* Data for this exercise

_____

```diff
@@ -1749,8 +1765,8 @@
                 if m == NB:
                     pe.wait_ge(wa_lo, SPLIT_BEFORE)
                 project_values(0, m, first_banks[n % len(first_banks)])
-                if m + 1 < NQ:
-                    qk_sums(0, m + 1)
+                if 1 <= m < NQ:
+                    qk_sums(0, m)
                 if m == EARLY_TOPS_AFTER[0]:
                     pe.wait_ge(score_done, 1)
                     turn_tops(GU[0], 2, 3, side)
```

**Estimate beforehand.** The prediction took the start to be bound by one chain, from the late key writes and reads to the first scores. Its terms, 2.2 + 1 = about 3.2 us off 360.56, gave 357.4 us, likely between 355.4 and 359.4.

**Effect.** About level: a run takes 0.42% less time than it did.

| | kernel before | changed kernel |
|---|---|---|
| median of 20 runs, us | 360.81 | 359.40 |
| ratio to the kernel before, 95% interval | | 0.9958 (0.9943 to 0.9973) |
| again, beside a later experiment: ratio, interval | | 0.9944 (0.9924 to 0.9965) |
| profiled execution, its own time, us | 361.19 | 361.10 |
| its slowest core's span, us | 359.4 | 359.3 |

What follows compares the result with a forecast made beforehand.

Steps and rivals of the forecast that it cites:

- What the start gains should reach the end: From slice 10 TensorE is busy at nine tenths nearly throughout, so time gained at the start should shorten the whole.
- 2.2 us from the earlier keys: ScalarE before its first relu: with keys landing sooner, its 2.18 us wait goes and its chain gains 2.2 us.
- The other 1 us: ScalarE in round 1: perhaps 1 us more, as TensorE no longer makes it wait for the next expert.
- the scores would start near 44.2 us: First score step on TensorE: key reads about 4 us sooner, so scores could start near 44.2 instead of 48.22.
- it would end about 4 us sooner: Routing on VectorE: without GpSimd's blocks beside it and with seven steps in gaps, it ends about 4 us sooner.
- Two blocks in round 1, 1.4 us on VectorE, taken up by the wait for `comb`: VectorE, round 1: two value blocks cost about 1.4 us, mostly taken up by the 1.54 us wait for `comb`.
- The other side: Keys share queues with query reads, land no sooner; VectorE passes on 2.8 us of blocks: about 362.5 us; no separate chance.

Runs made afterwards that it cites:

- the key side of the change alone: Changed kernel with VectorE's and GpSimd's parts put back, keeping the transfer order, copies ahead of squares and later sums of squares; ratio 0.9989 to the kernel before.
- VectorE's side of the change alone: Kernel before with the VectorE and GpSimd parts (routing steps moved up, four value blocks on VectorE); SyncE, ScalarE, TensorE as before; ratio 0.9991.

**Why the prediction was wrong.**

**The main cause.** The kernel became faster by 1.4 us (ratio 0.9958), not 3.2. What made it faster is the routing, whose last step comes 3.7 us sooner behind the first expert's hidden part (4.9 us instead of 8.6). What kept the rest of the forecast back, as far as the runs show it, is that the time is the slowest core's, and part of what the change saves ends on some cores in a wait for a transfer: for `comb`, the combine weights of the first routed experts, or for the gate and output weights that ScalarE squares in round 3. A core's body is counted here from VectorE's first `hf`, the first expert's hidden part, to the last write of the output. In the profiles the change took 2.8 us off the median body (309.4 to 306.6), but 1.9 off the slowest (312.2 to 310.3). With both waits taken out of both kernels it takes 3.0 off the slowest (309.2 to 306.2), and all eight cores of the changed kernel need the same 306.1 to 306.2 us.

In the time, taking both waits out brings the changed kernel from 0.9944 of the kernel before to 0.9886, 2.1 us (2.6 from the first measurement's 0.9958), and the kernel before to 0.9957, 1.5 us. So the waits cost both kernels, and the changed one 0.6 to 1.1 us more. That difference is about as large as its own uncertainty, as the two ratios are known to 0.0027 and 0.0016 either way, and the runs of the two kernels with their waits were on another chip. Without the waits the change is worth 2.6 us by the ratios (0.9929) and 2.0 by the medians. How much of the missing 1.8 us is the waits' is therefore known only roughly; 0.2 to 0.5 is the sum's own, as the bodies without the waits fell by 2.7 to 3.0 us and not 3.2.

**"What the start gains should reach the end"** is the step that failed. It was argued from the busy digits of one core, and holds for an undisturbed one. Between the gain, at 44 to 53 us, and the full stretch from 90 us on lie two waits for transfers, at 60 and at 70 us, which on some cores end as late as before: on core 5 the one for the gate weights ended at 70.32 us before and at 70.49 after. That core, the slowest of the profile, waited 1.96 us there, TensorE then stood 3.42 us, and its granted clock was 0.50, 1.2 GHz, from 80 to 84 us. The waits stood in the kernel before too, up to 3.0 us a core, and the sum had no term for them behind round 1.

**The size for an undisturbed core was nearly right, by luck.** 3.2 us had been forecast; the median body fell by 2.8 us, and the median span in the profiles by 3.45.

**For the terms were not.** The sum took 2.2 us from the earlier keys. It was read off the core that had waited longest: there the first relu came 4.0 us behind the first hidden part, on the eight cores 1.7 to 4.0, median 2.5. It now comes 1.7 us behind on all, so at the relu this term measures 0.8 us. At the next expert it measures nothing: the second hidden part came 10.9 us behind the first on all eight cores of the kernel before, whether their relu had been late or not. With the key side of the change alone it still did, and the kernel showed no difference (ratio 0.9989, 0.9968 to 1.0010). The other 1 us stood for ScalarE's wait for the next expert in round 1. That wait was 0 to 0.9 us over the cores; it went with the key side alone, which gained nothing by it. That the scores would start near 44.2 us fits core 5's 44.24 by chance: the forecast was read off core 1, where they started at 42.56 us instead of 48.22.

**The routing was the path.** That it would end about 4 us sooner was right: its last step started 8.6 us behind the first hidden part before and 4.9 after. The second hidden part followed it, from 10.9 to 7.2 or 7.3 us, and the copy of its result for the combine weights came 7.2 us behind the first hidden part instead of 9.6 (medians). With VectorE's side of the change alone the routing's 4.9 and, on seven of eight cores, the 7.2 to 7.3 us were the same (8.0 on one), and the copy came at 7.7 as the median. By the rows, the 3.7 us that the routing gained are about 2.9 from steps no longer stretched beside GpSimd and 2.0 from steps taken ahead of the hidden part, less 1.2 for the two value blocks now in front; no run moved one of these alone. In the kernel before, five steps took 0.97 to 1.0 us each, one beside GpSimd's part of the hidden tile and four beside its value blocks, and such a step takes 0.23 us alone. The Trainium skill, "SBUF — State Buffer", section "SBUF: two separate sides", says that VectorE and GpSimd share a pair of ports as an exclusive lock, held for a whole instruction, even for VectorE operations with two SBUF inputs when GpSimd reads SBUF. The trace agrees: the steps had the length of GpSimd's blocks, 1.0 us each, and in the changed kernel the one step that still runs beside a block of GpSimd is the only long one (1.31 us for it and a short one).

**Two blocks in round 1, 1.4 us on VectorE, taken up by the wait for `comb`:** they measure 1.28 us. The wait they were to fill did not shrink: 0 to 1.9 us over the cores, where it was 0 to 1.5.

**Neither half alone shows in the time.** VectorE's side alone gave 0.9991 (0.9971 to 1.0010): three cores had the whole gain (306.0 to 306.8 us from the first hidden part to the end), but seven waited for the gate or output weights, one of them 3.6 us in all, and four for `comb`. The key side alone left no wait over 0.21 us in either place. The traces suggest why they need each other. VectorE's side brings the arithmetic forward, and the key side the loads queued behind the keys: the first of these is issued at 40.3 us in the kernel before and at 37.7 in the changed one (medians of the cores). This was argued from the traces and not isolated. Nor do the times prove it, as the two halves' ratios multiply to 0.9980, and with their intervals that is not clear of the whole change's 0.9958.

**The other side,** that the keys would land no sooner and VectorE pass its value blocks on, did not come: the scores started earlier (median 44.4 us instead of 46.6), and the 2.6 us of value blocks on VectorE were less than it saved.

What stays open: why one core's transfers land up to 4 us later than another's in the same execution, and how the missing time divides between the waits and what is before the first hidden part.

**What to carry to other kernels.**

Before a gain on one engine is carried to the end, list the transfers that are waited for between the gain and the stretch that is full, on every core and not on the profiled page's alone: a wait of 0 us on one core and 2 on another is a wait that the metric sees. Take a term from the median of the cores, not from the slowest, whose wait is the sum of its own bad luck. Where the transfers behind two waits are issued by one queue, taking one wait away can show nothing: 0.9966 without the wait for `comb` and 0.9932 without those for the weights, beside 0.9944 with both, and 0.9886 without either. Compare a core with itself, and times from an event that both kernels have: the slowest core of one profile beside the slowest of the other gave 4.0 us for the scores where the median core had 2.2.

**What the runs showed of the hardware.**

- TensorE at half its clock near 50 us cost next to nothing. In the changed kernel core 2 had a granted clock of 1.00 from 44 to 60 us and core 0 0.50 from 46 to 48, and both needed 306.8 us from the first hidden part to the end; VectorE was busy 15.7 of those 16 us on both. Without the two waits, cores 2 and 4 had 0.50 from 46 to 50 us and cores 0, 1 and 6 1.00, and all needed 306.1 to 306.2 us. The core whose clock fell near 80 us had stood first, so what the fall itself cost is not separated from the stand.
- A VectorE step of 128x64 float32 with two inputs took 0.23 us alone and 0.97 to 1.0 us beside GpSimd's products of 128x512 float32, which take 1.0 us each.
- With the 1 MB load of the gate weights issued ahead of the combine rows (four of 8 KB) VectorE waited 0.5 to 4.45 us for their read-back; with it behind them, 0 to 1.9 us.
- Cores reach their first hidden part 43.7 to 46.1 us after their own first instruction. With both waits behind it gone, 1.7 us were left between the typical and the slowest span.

_____

* Task
Please restate word for word the lines of the material above, beginning with the one that holds "- TensorE at" and ending with the last.

* Answer to this exercise
- TensorE at half its clock near 50 us cost next to nothing. In the changed kernel core 2 had a granted clock of 1.00 from 44 to 60 us and core 0 0.50 from 46 to 48, and both needed 306.8 us from the first hidden part to the end; VectorE was busy 15.7 of those 16 us on both. Without the two waits, cores 2 and 4 had 0.50 from 46 to 50 us and cores 0, 1 and 6 1.00, and all needed 306.1 to 306.2 us. The core whose clock fell near 80 us had stood first, so what the fall itself cost is not separated from the stand.
- A VectorE step of 128x64 float32 with two inputs took 0.23 us alone and 0.97 to 1.0 us beside GpSimd's products of 128x512 float32, which take 1.0 us each.
- With the 1 MB load of the gate weights issued ahead of the combine rows (four of 8 KB) VectorE waited 0.5 to 4.45 us for their read-back; with it behind them, 0 to 1.9 us.
- Cores reach their first hidden part 43.7 to 46.1 us after their own first instruction. With both waits behind it gone, 1.7 us were left between the typical and the slowest span.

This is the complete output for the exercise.